Converting geometry field into set of google latlng - sql-server

For storing Geospatial data, Geometry field is used in SQL server or Oracle Spatial. I want to know is there any way where we can convert this geometry field into set of latitudes and longitudes.

I'm assuming that the data in your geometry column is expressed using a projected coordinate reference system? If so, you'll have to unproject and/or transform it into the appropriate geographic coordinate reference system first. For Google Maps, this needs to be EPSG:4326 (WGS84)
Simply converting between the geometry and geography columns via WKT or WKB as suggested by paulH will not change the type of coordinates in which your data is expressed, and SQL Server provides no in-built transformation functions. Instead, you must make use of a third-party library such as Proj.NET (http://projnet.codeplex.com) which provides both projection and datum transformation functions using 7-parameter Helmert transforms.
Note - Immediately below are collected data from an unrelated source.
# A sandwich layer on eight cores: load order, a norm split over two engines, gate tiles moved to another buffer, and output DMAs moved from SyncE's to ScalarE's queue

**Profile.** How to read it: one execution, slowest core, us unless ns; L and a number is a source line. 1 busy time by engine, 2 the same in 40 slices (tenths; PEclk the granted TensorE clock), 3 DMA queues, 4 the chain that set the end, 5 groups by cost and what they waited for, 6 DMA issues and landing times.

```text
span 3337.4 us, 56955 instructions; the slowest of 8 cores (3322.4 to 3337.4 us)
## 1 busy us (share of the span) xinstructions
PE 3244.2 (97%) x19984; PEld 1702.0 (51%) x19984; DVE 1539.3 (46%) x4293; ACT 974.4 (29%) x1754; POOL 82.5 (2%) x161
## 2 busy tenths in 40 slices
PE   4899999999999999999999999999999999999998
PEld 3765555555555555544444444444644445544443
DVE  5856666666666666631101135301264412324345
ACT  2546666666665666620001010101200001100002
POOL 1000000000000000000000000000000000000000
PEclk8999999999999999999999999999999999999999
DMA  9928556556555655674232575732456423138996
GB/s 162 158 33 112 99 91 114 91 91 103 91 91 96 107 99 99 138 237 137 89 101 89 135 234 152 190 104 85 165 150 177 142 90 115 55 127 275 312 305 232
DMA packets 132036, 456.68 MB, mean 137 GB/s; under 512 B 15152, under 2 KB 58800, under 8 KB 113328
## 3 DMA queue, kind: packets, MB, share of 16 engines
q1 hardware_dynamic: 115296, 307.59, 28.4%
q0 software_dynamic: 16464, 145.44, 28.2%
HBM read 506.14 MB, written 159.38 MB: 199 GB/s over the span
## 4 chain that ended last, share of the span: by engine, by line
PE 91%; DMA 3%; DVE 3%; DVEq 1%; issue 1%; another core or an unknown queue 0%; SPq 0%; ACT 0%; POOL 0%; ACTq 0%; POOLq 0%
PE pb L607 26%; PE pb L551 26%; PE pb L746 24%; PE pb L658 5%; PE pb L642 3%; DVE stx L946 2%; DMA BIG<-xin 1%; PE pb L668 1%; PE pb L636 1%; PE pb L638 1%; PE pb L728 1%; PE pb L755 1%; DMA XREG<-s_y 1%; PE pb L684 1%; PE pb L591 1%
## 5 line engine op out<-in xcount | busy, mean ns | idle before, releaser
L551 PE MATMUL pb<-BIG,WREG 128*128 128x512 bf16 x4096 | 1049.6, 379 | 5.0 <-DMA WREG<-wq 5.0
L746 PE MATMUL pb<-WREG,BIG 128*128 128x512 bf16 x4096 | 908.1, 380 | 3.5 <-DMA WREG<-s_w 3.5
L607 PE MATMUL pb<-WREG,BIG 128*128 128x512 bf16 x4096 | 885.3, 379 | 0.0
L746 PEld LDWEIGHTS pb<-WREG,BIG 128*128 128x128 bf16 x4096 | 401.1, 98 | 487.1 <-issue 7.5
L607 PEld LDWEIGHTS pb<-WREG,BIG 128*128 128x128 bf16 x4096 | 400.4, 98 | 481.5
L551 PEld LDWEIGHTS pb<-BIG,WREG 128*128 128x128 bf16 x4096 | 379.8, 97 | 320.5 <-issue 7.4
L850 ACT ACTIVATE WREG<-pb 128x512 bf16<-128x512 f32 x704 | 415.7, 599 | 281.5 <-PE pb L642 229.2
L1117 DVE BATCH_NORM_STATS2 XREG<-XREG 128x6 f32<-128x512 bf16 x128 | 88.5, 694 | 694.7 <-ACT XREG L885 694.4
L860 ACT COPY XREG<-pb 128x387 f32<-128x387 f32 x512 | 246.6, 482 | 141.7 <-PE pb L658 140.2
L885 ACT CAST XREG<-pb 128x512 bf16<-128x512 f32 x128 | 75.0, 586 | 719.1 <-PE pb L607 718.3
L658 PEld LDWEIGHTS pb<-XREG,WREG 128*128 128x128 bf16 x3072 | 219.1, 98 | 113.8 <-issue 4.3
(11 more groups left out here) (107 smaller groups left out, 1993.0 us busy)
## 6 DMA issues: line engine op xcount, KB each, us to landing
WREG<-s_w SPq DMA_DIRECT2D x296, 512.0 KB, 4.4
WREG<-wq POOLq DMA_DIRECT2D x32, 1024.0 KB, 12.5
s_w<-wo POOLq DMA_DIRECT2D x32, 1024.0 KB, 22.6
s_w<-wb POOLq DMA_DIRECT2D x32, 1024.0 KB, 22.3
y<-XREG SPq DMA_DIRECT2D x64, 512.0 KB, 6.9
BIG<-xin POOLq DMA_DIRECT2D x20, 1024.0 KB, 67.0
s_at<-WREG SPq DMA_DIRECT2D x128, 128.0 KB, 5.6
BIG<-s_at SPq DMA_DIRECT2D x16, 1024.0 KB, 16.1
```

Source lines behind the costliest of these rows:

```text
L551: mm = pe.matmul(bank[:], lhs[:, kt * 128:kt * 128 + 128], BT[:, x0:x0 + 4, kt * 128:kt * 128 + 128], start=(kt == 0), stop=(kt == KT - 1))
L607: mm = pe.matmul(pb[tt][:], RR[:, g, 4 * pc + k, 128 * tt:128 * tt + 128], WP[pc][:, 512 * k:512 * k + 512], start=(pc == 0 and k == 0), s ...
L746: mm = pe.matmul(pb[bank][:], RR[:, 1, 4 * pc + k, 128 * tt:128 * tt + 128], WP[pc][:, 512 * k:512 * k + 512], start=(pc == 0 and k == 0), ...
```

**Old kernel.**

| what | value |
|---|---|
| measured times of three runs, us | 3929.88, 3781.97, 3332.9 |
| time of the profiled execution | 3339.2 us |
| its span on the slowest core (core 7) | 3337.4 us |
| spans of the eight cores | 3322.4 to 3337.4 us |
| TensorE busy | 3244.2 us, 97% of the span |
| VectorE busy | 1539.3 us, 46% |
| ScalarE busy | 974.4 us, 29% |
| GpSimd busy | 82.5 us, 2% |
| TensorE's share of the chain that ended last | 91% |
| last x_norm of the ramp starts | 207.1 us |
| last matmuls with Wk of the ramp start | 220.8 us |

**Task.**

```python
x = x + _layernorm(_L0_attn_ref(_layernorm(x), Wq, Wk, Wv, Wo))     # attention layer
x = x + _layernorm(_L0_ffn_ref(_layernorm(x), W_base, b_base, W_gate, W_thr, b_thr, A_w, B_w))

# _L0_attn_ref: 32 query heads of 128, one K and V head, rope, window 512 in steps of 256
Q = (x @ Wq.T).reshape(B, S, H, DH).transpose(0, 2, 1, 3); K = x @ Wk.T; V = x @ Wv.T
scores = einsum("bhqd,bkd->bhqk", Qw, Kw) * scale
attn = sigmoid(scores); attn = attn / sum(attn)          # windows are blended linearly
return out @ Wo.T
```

It's relatively easy to import this library and then create a SQLCLR procedure based on it to convert data between different SRIDs.
Once you've got a column of geography coordinate data in the correct SRID, you can select the latitude/longitude coordinate values of a given point using the Lat and Long properties.

If you can convert the Geometry field to a Geography data type (this article has some examples of how to do that), then you can select GeographyValue.Lat and GeographyValue.Long.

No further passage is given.